Лермонтов в Москве. Эссе

22
18
20
22
24
26
28
30

Под ним струя светлей лазури,

Над ним луч солнца золотой…

А он, мятежный, просит бури.

Как будто в бурях есть покой!

Часть вторая

НА ПУТИ К ВЕРШИНАМ

Глава I

«ПАНОРАМА МОСКВЫ»

B Петербургском университете Лермонтову не зачли двух лет, которые он пробыл в Московском. Под влиянием петербургских родственников он решил поступить в школу гвардейских подпрапорщиков и кавалерийских юнкеров. В школе этой, бывшей раньше чем-то вроде военного университета, при Николае I был введен режим шагистики и муштры. В ее стенах разрешалось теперь читать только установленные учебники. В то же время начальство смотрело сквозь пальцы на грубые развлечения юнкеров, отвлекавшие молодежь от вольнодумства. В письме к Марии Александровне Лопухиной два года, которые ему предстояло провести в школе, Лермонтов назвал «своим будущим заключением». Поступивший туда вместе с ним его друг В. Шеншин в письме профессору Московского университета резко отозвался о юнкерах и нравах школы. Письмо было перехвачено, и в III отделении завели особое дело «По письму воспитанника школы Гвард. подпрапорщиков В. Шеншина, писавшего о товарищах своих в выражениях оскорбительных».

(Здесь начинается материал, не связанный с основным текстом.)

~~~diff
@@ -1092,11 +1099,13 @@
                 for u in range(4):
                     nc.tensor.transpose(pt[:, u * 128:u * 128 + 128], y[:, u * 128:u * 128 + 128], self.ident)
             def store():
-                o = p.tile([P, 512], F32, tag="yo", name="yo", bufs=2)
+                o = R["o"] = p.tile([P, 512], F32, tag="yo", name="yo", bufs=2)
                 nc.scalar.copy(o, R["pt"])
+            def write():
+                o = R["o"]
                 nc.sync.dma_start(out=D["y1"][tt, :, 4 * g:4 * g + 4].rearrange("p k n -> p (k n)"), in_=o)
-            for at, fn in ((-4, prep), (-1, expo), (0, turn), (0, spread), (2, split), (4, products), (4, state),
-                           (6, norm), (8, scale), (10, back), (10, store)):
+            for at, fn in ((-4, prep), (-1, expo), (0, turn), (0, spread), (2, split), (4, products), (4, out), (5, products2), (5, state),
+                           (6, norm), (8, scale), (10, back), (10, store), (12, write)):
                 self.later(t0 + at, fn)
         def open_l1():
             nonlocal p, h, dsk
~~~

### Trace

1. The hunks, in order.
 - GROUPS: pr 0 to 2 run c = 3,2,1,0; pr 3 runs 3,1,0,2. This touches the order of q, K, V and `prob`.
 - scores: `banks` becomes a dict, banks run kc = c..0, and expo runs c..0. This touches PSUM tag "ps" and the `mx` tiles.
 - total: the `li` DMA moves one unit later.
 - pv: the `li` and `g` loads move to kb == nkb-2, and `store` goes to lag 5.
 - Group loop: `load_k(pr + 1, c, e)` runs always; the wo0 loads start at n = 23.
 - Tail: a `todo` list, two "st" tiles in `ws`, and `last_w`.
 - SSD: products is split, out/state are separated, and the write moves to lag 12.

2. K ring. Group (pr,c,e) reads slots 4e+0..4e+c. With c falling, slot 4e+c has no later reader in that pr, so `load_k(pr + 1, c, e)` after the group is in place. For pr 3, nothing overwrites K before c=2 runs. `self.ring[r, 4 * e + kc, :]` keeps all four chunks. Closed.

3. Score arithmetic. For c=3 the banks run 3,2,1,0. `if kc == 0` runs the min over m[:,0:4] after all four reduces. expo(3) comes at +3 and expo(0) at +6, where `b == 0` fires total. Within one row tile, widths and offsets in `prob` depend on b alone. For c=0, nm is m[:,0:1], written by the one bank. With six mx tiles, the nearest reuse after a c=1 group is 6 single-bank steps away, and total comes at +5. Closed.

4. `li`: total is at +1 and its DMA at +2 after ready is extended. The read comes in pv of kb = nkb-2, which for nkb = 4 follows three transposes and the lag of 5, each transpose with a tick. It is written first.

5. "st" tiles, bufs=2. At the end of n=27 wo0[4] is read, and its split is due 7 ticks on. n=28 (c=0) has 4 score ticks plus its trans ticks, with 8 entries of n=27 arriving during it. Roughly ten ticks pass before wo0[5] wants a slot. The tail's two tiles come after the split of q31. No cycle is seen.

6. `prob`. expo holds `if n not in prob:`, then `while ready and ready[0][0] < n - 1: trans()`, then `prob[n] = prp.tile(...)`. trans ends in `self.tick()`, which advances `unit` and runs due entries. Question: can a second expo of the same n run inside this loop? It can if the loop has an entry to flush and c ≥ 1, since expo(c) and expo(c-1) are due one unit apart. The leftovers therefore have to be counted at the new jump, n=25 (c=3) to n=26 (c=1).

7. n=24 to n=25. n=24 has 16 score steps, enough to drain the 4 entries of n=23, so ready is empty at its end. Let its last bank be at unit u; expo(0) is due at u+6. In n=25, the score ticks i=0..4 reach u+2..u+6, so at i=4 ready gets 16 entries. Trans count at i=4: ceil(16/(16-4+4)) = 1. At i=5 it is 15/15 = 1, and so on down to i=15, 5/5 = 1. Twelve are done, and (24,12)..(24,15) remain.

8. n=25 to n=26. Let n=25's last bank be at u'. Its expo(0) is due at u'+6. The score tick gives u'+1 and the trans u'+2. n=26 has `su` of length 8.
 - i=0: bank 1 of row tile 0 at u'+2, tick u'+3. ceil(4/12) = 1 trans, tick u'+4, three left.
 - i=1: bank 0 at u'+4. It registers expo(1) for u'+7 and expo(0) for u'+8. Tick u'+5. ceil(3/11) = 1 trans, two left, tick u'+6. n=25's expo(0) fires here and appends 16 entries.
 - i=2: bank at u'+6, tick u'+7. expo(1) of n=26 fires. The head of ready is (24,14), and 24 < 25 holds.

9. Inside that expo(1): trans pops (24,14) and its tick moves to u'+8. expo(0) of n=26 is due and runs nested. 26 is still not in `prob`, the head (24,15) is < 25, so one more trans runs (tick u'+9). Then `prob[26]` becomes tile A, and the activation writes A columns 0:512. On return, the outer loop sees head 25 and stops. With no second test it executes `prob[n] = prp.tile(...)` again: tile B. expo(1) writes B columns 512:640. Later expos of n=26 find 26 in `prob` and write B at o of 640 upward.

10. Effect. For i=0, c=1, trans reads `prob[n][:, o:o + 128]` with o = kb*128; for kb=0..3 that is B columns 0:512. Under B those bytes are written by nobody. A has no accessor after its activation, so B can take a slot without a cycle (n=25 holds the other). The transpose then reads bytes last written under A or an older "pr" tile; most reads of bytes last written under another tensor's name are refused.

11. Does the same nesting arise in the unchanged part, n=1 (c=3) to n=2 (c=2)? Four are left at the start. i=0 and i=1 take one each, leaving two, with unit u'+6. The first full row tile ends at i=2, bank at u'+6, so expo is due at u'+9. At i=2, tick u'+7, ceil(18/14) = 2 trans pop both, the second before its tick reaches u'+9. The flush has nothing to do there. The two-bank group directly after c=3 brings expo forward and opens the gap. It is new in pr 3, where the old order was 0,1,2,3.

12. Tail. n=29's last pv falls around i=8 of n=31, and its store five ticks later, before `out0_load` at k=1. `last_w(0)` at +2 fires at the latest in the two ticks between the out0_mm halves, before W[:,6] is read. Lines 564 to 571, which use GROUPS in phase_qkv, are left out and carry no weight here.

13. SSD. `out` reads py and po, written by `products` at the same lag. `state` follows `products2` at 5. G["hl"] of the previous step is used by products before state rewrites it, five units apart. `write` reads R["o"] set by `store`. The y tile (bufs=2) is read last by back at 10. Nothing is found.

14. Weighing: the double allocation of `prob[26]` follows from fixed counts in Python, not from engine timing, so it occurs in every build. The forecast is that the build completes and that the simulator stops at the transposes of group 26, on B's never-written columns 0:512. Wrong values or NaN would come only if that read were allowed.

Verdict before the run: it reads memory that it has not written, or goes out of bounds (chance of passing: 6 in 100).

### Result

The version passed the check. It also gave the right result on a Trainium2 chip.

«Третье отделение» организовано Николаем I при «его собственной императорского величества канцелярии» специально для борьбы с вольнодумством. Со всех концов России туда поступали доносы - «изветы» и «наветы». Самые заглавия дел красноречивы: «О вольнодумстве будто бы», «о пасквильных стихах» и «предосудительных разговорах» или о том, что «некто не совсем предан правительству». Создавалось дело по письму такого-то «о разговорах под его окошком о каком-то обществе» или «по слухам» насчет такого-то, «будто бы разговаривавшего о французской революции». Было много дел «по прикосновенности с государственными преступниками», то есть по связи с декабристами, на которые накладывалась резолюция присоединить к делу 1826 года.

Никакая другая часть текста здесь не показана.